**Exercise description:** When the string "astype" occurs in a line of the listing below, return that line.

**Data records:**
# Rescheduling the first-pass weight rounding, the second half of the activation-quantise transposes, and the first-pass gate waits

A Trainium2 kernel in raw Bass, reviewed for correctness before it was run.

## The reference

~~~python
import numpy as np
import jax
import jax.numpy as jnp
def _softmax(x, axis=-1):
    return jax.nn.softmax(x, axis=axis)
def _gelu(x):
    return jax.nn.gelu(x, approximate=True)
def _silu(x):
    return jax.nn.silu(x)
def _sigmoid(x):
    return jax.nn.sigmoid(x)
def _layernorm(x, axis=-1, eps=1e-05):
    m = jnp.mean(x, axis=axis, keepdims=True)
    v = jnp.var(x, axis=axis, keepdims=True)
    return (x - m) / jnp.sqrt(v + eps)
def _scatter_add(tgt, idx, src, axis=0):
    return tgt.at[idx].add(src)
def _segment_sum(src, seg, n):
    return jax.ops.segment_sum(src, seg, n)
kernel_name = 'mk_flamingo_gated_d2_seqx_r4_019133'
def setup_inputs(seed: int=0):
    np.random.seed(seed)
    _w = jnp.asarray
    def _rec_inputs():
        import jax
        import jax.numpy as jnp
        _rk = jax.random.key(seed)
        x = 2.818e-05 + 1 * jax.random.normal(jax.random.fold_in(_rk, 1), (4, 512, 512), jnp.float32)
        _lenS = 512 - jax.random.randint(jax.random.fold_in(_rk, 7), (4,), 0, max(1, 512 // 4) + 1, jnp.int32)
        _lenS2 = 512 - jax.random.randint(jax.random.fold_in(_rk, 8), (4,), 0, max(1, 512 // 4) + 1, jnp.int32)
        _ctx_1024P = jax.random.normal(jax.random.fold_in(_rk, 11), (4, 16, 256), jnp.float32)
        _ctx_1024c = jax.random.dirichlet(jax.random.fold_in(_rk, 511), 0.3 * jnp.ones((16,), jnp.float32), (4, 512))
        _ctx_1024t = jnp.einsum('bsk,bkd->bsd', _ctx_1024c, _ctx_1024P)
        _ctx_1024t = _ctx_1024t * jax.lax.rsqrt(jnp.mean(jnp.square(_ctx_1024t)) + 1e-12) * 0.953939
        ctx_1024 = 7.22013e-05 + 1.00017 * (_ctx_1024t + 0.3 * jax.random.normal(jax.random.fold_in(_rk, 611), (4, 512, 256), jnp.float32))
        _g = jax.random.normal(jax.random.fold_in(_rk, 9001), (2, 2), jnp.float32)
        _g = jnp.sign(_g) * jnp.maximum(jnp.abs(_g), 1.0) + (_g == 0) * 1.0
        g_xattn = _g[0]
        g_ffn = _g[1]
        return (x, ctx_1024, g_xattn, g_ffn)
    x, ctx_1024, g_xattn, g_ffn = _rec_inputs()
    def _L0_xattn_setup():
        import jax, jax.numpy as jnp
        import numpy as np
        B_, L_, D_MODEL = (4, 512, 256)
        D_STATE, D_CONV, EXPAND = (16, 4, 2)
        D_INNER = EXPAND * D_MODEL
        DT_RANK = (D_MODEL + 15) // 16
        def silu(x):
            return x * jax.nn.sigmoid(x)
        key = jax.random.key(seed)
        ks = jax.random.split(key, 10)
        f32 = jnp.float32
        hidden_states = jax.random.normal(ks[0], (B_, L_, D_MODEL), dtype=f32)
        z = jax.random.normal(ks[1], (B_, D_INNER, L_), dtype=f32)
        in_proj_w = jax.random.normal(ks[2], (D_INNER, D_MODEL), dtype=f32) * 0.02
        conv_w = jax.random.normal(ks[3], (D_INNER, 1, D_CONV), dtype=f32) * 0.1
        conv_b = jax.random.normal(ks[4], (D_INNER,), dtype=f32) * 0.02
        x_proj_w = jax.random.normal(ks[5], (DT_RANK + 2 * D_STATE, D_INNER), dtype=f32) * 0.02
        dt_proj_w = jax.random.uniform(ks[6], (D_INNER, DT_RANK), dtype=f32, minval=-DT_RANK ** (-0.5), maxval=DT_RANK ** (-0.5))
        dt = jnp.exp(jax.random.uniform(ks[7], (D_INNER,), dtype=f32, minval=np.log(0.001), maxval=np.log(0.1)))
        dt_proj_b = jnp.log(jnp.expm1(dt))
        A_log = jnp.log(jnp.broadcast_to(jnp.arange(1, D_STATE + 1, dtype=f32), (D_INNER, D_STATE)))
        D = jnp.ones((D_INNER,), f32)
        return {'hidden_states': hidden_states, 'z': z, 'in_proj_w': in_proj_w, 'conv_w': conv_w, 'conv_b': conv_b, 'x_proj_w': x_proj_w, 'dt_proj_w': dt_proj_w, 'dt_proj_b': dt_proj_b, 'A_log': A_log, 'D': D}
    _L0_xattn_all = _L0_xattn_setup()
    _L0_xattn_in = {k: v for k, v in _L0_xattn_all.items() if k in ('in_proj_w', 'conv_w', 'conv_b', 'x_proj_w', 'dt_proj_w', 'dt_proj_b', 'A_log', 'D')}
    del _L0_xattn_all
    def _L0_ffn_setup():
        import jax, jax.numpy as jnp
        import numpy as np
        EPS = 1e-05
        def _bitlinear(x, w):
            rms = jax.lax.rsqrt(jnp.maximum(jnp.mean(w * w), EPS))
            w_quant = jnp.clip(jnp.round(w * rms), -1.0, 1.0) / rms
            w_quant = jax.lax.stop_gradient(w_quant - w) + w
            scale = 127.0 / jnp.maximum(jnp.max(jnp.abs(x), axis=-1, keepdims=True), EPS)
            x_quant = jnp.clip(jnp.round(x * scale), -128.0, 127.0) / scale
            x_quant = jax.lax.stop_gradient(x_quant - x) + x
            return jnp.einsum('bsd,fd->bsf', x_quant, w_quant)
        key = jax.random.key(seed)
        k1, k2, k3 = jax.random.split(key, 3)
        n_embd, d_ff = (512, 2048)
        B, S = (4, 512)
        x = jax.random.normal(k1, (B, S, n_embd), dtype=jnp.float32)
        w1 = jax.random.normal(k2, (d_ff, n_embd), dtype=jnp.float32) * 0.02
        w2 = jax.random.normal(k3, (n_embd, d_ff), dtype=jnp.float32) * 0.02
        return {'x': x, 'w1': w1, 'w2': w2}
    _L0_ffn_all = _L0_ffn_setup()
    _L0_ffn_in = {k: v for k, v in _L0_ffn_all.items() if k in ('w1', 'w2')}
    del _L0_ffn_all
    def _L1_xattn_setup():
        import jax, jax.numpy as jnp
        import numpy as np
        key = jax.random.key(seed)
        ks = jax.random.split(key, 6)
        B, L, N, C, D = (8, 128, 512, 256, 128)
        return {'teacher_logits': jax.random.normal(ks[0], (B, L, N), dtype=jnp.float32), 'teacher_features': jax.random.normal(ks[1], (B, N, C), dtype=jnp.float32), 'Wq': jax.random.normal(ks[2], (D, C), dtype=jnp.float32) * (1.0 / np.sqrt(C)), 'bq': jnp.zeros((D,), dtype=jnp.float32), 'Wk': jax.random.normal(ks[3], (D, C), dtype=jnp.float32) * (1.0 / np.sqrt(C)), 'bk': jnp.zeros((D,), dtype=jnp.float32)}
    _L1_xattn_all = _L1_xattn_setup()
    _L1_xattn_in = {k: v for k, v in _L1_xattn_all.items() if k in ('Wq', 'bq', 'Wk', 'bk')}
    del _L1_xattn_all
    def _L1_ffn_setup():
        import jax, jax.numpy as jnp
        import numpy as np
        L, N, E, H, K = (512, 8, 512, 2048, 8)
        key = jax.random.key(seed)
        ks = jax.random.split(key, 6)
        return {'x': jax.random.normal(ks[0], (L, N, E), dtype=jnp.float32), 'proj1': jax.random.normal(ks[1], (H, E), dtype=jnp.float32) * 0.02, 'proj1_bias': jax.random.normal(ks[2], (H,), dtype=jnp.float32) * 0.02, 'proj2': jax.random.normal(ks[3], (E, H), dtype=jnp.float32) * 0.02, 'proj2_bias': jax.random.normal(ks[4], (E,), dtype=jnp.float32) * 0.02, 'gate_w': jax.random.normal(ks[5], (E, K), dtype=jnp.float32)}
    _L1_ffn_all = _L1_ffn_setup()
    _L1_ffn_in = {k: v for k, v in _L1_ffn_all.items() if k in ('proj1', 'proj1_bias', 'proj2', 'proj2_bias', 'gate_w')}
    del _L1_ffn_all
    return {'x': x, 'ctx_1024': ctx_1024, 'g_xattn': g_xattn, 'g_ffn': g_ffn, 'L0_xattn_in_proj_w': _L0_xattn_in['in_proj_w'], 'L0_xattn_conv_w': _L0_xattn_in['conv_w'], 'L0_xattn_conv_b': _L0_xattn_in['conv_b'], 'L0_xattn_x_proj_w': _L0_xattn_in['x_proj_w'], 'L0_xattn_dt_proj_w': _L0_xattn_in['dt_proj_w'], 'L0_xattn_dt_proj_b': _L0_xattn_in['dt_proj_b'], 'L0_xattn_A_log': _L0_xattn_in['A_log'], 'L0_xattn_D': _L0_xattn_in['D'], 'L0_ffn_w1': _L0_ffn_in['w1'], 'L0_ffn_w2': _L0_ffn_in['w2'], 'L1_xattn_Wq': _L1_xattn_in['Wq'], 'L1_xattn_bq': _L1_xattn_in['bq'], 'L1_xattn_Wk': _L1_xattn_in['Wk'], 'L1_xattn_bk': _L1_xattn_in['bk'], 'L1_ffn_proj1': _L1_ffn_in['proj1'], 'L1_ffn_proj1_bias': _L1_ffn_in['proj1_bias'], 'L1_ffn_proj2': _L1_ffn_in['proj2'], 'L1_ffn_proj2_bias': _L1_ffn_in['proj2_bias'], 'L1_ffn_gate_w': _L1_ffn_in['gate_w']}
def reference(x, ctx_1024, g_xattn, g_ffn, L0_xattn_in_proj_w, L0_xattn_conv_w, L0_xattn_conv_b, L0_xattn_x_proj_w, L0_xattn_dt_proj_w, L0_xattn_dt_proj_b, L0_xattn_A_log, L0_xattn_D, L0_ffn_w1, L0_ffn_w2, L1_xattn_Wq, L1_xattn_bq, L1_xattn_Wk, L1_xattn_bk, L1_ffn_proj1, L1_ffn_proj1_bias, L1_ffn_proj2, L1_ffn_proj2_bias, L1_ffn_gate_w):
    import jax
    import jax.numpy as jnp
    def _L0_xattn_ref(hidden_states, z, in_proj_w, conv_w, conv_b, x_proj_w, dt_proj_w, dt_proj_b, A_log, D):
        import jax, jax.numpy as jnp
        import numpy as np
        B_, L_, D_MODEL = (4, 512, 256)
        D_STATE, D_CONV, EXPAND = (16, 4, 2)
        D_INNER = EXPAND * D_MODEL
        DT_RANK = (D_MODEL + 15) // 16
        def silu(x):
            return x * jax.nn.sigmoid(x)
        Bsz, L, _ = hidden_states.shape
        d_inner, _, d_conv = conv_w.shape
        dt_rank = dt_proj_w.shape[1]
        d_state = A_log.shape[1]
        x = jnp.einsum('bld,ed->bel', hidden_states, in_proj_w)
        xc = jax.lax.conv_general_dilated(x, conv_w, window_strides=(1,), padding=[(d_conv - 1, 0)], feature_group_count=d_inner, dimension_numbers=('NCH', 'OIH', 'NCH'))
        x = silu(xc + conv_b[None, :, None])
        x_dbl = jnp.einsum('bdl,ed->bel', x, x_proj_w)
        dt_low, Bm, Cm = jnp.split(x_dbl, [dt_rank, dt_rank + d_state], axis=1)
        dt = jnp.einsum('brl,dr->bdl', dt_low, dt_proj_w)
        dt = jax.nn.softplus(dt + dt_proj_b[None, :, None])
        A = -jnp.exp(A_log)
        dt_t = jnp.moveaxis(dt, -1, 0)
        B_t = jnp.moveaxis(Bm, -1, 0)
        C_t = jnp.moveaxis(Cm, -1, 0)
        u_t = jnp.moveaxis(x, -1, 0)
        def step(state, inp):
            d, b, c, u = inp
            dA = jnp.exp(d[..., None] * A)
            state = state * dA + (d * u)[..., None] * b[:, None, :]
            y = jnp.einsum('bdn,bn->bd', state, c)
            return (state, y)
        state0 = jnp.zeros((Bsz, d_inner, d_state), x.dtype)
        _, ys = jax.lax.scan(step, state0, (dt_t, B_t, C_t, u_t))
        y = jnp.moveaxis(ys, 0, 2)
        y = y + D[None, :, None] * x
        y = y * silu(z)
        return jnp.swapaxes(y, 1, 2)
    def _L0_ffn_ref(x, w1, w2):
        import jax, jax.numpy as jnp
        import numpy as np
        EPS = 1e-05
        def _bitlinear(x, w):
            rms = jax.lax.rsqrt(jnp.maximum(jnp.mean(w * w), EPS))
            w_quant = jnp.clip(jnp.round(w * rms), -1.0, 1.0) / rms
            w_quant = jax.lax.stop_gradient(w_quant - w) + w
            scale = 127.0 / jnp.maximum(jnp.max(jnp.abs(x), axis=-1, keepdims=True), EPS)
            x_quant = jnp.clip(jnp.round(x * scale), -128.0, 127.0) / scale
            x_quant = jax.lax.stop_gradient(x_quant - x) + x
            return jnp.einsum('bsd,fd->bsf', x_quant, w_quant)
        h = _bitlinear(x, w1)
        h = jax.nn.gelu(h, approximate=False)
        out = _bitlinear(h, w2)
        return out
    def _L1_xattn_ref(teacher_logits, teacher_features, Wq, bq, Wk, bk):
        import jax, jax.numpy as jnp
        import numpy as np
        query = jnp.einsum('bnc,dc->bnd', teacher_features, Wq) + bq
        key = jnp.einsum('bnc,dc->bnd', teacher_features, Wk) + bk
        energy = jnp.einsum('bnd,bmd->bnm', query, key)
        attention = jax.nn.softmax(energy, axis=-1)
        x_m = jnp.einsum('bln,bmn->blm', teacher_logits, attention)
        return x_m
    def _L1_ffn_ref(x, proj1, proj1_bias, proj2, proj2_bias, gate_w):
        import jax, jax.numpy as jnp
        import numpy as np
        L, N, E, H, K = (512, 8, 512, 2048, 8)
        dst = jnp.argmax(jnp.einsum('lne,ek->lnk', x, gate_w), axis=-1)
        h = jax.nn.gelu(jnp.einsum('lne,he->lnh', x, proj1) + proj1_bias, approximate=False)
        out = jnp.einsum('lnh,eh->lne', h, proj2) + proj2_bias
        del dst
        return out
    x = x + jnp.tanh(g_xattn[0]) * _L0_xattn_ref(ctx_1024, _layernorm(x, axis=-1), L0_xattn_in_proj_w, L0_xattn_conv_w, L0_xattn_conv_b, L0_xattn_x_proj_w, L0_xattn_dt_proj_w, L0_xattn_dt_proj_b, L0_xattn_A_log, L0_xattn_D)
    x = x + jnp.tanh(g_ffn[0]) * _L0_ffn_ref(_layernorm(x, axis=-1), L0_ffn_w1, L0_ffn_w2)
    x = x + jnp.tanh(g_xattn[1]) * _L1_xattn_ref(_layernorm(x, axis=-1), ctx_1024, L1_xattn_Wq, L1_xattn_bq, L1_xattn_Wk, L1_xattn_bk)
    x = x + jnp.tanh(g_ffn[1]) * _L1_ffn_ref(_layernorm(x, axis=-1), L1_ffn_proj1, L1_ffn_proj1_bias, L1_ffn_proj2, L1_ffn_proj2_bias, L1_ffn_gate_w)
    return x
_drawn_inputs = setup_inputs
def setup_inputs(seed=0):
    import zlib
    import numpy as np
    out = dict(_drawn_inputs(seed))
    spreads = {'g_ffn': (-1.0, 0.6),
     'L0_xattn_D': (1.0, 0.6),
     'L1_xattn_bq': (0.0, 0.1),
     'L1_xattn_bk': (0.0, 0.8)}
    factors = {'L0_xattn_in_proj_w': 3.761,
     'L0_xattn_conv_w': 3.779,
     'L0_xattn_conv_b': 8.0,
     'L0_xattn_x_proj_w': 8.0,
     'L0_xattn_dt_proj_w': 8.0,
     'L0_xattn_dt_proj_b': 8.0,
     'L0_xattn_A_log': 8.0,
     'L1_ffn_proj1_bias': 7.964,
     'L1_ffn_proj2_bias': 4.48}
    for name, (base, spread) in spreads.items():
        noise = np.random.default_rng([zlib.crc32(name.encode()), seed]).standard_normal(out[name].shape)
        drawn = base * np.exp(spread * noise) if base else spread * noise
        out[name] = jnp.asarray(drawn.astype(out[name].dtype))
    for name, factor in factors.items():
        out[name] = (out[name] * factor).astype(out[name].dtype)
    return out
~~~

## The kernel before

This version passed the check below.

**Answer below:**
        out[name] = jnp.asarray(drawn.astype(out[name].dtype))
        out[name] = (out[name] * factor).astype(out[name].dtype)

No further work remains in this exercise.